Return every line from the records below that has the word "started".

== Segment start ==

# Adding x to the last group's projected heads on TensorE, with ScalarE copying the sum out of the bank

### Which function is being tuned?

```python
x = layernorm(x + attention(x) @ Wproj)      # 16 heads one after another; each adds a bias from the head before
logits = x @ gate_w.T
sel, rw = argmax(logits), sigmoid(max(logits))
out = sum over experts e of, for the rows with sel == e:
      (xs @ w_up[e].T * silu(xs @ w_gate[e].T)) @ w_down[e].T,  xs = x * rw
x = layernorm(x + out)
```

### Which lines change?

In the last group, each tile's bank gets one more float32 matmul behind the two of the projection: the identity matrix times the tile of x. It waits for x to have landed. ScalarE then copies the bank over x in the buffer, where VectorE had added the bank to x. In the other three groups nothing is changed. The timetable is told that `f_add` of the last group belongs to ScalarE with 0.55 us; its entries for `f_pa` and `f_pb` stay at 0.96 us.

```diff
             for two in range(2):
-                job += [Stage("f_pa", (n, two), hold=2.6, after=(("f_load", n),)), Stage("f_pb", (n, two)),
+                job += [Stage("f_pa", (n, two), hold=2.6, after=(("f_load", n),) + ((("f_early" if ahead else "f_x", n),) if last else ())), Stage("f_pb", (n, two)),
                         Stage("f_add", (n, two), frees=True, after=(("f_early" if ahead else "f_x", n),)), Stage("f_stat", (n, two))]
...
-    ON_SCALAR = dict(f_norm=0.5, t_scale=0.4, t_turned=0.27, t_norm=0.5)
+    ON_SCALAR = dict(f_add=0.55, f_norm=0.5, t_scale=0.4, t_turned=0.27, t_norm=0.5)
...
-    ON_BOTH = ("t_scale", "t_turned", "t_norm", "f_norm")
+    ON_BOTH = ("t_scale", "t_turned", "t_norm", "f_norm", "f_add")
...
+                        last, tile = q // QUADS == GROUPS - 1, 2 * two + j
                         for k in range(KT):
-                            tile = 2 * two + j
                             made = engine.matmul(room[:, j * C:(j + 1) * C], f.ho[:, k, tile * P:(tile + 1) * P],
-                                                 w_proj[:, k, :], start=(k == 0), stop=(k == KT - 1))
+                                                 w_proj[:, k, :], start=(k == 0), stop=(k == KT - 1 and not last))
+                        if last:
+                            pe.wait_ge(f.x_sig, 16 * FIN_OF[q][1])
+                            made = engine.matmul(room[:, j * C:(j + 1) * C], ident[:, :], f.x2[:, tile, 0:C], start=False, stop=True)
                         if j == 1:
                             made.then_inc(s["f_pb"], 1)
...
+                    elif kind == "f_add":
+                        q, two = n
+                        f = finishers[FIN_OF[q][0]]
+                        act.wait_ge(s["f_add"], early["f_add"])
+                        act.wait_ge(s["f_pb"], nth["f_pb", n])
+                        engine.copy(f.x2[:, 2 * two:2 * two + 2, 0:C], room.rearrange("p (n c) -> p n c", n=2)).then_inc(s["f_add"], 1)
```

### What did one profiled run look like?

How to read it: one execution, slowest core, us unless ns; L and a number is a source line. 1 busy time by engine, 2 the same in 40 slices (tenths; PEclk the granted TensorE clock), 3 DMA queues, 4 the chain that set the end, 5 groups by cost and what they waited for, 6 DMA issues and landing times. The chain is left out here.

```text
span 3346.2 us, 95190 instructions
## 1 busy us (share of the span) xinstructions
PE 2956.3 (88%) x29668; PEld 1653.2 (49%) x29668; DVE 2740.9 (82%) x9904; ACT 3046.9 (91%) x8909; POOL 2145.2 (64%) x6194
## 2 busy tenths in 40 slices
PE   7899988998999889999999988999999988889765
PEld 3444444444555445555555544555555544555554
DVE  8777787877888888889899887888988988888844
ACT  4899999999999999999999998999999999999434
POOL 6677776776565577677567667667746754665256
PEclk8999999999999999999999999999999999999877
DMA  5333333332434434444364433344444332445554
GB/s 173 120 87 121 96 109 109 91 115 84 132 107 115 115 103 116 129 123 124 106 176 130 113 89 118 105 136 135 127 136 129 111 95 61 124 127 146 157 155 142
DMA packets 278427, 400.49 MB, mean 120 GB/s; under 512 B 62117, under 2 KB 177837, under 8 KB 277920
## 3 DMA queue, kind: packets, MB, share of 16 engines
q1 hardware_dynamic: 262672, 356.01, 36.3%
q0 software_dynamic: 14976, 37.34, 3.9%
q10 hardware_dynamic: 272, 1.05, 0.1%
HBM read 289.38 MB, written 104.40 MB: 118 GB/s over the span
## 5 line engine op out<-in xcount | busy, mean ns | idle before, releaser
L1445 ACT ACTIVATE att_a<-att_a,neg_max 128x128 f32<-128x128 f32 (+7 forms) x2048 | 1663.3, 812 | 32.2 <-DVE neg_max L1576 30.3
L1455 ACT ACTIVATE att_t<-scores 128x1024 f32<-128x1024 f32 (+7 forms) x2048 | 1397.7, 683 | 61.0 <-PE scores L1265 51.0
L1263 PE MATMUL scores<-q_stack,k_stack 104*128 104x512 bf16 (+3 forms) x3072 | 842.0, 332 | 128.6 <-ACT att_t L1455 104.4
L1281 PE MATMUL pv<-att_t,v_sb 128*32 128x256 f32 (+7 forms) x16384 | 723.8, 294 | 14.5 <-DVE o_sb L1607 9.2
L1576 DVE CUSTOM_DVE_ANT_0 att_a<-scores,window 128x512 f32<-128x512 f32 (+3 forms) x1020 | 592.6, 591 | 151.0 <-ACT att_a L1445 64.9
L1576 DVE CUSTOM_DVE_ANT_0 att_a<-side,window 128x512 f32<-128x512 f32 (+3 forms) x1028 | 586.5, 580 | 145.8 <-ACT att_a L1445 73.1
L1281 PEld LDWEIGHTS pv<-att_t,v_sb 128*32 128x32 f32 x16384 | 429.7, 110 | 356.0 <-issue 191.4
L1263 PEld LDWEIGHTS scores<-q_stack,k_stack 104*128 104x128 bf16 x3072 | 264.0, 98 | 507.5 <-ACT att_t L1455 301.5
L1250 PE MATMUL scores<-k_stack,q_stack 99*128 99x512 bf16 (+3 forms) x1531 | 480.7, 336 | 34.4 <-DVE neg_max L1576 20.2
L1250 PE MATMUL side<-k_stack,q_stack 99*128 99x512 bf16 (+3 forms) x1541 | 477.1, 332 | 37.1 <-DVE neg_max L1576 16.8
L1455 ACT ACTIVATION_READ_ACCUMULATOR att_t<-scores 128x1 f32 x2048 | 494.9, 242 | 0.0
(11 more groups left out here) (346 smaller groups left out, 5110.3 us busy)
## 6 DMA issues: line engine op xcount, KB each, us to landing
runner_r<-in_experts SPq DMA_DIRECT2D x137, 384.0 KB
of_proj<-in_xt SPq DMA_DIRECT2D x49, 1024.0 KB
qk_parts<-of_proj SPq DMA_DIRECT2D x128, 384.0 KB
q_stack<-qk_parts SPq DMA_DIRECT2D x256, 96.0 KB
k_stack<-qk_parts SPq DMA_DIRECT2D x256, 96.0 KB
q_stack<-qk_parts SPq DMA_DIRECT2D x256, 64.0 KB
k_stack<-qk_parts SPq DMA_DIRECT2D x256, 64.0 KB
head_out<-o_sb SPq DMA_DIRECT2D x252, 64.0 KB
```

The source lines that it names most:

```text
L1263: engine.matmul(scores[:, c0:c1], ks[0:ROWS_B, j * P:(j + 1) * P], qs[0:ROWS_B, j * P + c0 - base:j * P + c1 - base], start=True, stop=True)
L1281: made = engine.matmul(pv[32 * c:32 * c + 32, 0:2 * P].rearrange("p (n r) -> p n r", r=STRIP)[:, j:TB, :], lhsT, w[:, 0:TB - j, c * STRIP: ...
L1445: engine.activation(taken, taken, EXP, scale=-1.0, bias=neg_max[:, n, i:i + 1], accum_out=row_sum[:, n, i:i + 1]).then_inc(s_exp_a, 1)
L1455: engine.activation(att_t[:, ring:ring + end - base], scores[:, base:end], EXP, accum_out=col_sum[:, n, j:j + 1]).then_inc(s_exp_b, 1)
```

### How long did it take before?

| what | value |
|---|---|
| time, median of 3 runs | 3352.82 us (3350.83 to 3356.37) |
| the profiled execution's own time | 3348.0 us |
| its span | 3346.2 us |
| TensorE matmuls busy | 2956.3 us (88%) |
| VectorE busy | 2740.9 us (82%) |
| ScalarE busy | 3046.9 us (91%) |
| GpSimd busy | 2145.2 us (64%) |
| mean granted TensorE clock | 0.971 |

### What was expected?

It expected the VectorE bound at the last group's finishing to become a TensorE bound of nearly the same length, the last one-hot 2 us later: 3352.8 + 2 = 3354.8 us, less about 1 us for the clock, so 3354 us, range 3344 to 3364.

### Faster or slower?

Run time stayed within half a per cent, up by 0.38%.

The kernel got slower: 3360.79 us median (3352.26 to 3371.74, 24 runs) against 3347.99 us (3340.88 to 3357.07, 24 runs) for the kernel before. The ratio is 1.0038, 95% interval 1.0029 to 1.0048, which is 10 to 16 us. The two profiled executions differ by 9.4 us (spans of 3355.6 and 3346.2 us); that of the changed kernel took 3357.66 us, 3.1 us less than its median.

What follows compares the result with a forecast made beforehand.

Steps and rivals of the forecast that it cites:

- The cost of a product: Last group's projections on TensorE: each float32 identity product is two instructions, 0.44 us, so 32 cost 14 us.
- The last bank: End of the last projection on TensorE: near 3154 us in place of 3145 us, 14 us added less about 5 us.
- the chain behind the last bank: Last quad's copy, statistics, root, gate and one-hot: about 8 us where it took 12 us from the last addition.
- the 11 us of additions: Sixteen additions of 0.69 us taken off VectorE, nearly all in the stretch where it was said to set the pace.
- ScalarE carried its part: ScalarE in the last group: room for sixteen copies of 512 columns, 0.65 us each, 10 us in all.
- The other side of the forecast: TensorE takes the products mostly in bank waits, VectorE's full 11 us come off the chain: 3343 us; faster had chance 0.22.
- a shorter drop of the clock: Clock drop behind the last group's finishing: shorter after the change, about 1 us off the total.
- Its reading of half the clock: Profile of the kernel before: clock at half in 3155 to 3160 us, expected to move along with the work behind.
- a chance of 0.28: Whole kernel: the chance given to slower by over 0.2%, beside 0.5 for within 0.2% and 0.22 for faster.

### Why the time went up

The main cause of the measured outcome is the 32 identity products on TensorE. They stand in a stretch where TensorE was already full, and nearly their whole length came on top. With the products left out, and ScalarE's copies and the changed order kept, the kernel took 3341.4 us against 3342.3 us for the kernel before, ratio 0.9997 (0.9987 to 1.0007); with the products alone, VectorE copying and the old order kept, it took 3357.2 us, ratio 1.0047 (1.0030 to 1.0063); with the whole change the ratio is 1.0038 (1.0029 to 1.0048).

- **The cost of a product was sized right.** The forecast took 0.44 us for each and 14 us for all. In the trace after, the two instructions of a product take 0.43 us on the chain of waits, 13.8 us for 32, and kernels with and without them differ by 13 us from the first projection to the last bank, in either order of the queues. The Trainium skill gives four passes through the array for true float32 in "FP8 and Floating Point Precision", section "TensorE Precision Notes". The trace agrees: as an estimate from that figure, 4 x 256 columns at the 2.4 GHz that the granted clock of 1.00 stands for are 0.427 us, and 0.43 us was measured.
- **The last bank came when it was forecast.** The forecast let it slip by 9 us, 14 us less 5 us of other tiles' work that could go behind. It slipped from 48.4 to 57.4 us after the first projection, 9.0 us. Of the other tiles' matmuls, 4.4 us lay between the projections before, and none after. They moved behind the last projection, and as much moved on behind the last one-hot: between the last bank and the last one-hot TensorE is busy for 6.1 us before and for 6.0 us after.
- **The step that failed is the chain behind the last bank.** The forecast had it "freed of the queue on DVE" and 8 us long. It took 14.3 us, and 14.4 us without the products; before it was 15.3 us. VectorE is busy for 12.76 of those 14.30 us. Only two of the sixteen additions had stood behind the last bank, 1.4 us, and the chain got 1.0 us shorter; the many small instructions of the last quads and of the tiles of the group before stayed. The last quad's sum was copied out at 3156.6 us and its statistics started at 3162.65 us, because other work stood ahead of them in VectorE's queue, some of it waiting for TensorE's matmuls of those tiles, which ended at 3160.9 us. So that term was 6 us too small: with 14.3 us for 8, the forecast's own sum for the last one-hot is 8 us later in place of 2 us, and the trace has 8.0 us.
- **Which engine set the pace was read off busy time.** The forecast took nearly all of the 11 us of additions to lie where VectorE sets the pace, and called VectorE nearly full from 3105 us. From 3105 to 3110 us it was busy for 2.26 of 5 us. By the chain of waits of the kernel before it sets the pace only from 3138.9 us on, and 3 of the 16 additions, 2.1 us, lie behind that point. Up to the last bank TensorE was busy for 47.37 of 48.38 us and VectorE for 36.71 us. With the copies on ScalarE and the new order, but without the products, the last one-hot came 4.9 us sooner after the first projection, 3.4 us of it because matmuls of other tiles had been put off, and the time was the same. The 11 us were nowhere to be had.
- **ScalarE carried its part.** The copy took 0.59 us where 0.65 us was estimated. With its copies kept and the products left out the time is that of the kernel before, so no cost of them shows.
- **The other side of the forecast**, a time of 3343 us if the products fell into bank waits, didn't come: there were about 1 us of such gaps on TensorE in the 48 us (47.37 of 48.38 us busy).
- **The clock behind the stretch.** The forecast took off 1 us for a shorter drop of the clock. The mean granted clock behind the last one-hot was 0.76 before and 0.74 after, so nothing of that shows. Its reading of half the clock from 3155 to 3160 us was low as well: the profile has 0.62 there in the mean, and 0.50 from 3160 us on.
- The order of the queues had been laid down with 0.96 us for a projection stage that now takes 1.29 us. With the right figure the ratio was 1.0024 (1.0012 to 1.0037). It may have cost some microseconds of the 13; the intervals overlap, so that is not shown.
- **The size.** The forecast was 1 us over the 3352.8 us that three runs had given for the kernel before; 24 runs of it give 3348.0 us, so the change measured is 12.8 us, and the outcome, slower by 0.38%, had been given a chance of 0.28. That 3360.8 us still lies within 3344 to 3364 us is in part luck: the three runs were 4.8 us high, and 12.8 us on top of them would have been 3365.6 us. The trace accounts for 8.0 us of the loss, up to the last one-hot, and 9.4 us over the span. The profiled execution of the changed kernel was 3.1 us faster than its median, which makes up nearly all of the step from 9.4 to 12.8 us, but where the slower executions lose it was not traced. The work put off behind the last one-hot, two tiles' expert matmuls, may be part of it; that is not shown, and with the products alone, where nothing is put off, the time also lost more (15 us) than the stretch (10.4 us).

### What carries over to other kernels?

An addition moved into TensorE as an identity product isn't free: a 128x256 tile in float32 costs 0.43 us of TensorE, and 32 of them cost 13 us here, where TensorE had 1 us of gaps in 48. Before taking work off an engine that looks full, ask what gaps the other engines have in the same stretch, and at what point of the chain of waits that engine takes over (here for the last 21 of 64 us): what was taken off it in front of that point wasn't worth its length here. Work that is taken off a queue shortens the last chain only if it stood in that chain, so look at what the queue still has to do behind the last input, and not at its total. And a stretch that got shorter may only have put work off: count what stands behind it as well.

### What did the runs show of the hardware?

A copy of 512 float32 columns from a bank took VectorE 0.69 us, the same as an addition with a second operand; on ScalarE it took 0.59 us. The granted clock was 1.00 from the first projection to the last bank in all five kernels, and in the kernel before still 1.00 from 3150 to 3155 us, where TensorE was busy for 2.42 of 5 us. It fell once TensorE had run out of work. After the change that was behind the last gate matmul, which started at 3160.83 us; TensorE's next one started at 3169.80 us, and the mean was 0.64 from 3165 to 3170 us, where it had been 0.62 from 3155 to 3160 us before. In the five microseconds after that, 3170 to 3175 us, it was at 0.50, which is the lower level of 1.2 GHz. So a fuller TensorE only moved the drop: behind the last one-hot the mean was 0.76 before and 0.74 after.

== Segment end ==

→ SOLUTION TO THIS TASK:
- **The step that failed is the chain behind the last bank.** The forecast had it "freed of the queue on DVE" and 8 us long. It took 14.3 us, and 14.4 us without the products; before it was 15.3 us. VectorE is busy for 12.76 of those 14.30 us. Only two of the sixteen additions had stood behind the last bank, 1.4 us, and the chain got 1.0 us shorter; the many small instructions of the last quads and of the tiles of the group before stayed. The last quad's sum was copied out at 3156.6 us and its statistics started at 3162.65 us, because other work stood ahead of them in VectorE's queue, some of it waiting for TensorE's matmuls of those tiles, which ended at 3160.9 us. So that term was 6 us too small: with 14.3 us for 8, the forecast's own sum for the last one-hot is 8 us later in place of 2 us, and the trace has 8.0 us.
A copy of 512 float32 columns from a bank took VectorE 0.69 us, the same as an addition with a second operand; on ScalarE it took 0.59 us. The granted clock was 1.00 from the first projection to the last bank in all five kernels, and in the kernel before still 1.00 from 3150 to 3155 us, where TensorE was busy for 2.42 of 5 us. It fell once TensorE had run out of work. After the change that was behind the last gate matmul, which started at 3160.83 us; TensorE's next one started at 3169.80 us, and the mean was 0.64 from 3165 to 3170 us, where it had been 0.62 from 3155 to 3160 us before. In the five microseconds after that, 3170 to 3175 us, it was at 0.50, which is the lower level of 1.2 GHz. So a fuller TensorE only moved the drop: behind the last one-hot the mean was 0.76 before and 0.74 after.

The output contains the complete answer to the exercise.